STATE OF OHIO ) IN THE COURT OF APPEALS )ss: NINTH JUDICIAL DISTRICT COUNTY OF SUMMIT )

STATE OF OHIO C.A. No. 25908

Appellee

v. APPEAL FROM JUDGMENT ENTERED IN THE WILLIAM WESEMANN COURT OF COMMON PLEAS COUNTY OF SUMMIT, OHIO Appellant CASE No. CR 08 06 1914

DECISION AND JOURNAL ENTRY

Dated: January 25, 2012

WHITMORE, Judge.

{¶1} Defendant-Appellant, William Wesemann, appeals from his convictions in the

Summit County Court of Common Pleas. This Court affirms.

I

{¶2} Wesemann and the victim in this case, Melissa Riccardi, had a lengthy,

tumultuous relationship with one another and two children, born in 2001 and 2004, respectively.

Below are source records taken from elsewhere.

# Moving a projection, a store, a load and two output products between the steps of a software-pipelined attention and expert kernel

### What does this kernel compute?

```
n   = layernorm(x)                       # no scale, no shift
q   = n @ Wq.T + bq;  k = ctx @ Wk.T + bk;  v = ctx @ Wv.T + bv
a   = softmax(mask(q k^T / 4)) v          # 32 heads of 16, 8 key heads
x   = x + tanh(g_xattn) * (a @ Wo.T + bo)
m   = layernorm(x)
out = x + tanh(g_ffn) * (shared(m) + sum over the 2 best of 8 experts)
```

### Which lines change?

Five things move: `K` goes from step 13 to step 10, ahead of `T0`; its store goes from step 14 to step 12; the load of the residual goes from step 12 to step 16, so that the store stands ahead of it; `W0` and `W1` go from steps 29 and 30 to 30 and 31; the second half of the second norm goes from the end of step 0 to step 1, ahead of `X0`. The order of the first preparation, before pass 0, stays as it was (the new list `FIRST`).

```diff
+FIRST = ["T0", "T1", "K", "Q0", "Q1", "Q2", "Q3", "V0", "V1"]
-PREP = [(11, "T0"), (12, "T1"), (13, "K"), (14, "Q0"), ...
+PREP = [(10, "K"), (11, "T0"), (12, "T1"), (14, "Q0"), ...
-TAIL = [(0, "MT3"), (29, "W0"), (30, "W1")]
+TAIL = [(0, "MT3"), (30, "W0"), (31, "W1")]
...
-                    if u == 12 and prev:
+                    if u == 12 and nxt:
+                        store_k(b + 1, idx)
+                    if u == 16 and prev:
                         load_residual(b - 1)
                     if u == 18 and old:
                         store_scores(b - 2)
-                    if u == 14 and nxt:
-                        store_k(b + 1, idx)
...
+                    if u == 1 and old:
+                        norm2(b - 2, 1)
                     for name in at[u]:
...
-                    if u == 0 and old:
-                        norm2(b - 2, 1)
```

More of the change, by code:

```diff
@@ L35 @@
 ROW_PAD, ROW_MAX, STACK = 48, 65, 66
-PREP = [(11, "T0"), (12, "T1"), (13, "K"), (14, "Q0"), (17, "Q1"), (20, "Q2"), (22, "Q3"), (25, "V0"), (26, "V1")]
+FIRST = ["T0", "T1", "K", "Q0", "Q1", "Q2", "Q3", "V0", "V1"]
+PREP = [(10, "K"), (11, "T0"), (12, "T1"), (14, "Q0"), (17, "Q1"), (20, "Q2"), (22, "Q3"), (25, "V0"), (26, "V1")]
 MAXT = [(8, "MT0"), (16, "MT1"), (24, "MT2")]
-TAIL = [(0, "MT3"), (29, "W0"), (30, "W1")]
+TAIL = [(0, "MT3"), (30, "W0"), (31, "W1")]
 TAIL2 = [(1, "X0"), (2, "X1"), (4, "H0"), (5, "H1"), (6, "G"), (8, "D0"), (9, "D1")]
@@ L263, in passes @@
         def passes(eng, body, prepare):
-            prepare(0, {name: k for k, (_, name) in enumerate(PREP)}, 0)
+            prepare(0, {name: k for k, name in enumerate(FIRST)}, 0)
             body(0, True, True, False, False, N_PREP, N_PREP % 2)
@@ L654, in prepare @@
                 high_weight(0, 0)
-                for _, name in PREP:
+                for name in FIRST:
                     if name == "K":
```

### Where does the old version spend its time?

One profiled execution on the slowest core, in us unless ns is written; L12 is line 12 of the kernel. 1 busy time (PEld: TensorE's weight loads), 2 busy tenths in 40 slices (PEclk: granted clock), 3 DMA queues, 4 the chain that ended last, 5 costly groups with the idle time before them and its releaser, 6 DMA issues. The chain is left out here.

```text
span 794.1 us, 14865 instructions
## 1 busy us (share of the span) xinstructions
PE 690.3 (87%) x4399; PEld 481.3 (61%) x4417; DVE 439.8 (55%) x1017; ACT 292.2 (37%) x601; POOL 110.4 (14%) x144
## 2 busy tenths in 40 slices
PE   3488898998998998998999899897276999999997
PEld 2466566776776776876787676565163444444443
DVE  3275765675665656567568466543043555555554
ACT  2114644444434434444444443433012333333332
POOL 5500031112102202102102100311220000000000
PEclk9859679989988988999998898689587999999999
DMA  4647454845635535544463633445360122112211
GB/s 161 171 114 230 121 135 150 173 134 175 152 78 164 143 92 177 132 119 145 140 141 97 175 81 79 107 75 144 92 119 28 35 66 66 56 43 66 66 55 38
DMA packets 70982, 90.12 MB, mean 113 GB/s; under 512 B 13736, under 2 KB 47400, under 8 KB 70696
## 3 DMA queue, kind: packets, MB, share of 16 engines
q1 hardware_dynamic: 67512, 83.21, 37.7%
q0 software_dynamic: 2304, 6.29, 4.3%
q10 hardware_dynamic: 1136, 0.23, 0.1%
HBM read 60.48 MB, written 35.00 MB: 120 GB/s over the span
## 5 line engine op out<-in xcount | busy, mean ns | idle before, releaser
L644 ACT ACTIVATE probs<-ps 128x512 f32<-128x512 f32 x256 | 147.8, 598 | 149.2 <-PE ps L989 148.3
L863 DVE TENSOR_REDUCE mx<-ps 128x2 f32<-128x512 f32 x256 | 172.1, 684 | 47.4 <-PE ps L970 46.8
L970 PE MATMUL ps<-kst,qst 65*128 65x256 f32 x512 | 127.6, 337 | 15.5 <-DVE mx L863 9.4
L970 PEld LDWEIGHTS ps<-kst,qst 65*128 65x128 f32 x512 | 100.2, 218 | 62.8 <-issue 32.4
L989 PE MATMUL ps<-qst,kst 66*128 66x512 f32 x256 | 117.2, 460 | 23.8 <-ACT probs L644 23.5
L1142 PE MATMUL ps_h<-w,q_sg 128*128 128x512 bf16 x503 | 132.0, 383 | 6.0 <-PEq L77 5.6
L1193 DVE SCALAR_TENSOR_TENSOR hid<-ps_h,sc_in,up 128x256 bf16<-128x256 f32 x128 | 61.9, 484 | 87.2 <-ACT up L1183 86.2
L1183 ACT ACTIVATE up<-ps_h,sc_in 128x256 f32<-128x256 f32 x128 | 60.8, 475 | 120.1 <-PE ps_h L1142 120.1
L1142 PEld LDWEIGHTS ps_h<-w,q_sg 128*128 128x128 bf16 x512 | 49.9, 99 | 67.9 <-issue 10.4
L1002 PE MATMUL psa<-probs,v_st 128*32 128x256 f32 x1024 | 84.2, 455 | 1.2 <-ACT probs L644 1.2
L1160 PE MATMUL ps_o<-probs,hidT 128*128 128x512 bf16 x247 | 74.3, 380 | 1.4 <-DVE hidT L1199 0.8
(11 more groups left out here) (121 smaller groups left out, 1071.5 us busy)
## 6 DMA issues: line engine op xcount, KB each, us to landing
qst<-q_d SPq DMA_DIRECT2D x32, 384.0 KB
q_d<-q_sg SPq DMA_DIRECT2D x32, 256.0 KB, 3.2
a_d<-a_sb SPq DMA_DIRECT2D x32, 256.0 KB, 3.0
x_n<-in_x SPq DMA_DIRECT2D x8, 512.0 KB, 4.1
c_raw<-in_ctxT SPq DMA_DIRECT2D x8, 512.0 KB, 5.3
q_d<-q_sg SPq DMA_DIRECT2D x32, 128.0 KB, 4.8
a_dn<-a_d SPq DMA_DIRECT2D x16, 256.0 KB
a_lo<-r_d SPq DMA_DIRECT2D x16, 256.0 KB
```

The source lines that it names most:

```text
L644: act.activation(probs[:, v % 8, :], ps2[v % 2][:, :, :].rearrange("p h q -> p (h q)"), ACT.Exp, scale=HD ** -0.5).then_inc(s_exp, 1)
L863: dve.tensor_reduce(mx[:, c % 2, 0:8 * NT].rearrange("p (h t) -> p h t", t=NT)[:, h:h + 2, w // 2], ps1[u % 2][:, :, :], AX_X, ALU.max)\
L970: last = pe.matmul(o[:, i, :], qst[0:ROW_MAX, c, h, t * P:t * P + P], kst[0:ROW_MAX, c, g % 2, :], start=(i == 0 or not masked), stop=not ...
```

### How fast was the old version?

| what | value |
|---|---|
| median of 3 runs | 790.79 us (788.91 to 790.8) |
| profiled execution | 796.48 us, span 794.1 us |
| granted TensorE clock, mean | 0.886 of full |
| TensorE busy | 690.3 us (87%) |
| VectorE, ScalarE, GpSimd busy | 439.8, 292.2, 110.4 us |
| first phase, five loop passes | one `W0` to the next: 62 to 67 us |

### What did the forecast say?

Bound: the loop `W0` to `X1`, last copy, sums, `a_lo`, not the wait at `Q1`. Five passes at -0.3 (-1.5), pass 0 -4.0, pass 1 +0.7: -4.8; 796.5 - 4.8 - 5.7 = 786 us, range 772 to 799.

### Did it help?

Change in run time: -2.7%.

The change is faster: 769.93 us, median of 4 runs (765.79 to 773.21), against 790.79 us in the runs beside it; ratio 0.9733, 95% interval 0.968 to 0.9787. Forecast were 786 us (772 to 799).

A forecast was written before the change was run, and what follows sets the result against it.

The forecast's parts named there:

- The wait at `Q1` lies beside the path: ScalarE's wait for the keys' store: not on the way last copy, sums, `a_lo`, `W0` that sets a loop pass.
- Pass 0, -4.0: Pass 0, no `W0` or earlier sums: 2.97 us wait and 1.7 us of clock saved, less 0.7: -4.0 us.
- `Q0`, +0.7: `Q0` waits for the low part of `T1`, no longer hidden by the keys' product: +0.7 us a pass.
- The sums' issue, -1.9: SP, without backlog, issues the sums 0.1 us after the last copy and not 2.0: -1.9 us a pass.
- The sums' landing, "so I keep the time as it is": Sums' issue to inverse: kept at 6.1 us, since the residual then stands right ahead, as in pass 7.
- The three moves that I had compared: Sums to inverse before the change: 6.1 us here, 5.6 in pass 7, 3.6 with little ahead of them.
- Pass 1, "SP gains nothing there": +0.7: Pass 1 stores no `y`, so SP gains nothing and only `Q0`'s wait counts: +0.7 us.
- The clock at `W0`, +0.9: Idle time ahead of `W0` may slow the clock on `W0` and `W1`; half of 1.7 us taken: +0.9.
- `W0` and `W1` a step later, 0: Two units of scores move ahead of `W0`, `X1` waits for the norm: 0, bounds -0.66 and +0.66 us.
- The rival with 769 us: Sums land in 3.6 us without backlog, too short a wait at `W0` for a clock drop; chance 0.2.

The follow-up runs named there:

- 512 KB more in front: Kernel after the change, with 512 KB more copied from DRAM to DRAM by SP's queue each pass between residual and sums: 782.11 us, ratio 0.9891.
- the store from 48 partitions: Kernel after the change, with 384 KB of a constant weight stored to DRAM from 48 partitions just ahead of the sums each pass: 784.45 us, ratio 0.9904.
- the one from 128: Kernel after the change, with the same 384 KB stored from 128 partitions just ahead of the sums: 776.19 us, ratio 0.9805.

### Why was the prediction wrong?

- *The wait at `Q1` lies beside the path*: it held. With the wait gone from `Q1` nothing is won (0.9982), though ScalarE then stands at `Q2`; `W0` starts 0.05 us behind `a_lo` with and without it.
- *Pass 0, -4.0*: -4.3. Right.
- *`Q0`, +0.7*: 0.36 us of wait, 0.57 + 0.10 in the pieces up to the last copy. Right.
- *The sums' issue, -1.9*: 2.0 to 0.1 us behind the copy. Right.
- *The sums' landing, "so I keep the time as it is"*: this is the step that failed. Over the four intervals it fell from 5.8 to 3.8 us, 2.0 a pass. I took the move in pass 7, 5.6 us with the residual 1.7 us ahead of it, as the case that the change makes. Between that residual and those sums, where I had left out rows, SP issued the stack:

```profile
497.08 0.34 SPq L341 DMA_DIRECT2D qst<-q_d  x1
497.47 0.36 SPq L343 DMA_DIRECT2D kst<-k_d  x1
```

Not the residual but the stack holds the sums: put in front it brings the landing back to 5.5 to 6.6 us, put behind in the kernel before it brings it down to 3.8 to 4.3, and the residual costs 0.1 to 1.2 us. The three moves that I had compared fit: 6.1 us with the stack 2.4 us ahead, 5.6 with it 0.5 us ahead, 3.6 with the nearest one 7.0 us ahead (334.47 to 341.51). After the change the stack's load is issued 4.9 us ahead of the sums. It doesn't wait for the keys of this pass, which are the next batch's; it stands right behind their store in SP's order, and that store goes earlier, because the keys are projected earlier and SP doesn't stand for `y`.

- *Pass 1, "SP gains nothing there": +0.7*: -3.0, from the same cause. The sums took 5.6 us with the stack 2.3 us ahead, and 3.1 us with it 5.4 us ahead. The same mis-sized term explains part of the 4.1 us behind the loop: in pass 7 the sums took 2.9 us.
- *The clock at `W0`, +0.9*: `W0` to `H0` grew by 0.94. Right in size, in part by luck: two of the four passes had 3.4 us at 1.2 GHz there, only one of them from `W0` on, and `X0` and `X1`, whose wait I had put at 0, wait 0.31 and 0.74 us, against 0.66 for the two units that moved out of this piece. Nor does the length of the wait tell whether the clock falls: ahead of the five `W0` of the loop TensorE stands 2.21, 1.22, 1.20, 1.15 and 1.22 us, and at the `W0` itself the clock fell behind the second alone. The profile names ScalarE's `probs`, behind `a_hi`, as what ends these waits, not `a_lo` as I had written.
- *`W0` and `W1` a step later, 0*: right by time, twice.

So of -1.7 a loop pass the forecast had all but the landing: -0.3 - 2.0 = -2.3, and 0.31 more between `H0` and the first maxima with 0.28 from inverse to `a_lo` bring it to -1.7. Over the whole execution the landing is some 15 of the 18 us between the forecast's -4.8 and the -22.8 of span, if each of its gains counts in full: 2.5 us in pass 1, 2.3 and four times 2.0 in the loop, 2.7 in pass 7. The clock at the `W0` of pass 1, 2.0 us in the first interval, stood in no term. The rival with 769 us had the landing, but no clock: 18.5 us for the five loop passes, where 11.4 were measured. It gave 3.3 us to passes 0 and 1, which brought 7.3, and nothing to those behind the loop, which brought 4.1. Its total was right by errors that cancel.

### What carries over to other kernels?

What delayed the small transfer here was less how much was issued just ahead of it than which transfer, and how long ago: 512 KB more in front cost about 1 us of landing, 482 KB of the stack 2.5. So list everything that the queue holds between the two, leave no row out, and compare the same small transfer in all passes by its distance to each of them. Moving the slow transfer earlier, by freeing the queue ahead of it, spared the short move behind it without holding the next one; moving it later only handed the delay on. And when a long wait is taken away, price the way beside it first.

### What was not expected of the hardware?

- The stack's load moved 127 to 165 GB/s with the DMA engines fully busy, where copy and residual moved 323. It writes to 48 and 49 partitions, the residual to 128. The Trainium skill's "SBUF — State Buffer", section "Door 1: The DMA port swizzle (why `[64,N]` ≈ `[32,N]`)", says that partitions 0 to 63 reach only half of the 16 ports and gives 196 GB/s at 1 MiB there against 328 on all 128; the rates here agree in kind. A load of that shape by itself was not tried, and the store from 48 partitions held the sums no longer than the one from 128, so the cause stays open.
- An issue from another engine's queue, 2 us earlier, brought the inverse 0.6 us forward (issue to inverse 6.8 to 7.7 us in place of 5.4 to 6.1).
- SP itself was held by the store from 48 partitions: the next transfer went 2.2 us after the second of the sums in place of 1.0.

The two lived in several different states over the years, but often separated for periods of time

due to Wesemann’s behavior. In 2000, Wesemann was convicted of assaulting Riccardi while

the two lived in Pennsylvania. They later reconciled and moved to South Carolina, but Riccardi

ultimately decided to end the relationship and move back to Ohio with their two children.

Wesemann and Riccardi remained in phone contact after she left South Carolina. Yet, Riccardi

never told Wesemann where she lived because she was afraid of him and did not want him to

come near her. 2

{¶3} Wesemann eventually located Riccardi and began staying with her at her

apartment on Minson Way. According to Riccardi, she did not want Wesemann there, but was

afraid to tell him to leave or to call the police due to how he might react. She also did not inform

Wesemann’s family that he was there because she did not want them to call the police on her

behalf. Riccardi never added Wesemann to the lease at the apartment or gave him a key.

{¶4} On May 22, 2008, the police came to the apartment after receiving a 911 call from

Riccardi. Riccardi informed the police that she and Wesemann had argued over the use of her

cell phone as well as some other matters. During the encounter, Wesemann grabbed and twisted

Riccardi’s wrist and threw her cell phone at her. He also threatened to physically harm her father

and her cousin if she called them for help. Because Wesemann fled the apartment when the

police arrived, however, they were unable to locate him.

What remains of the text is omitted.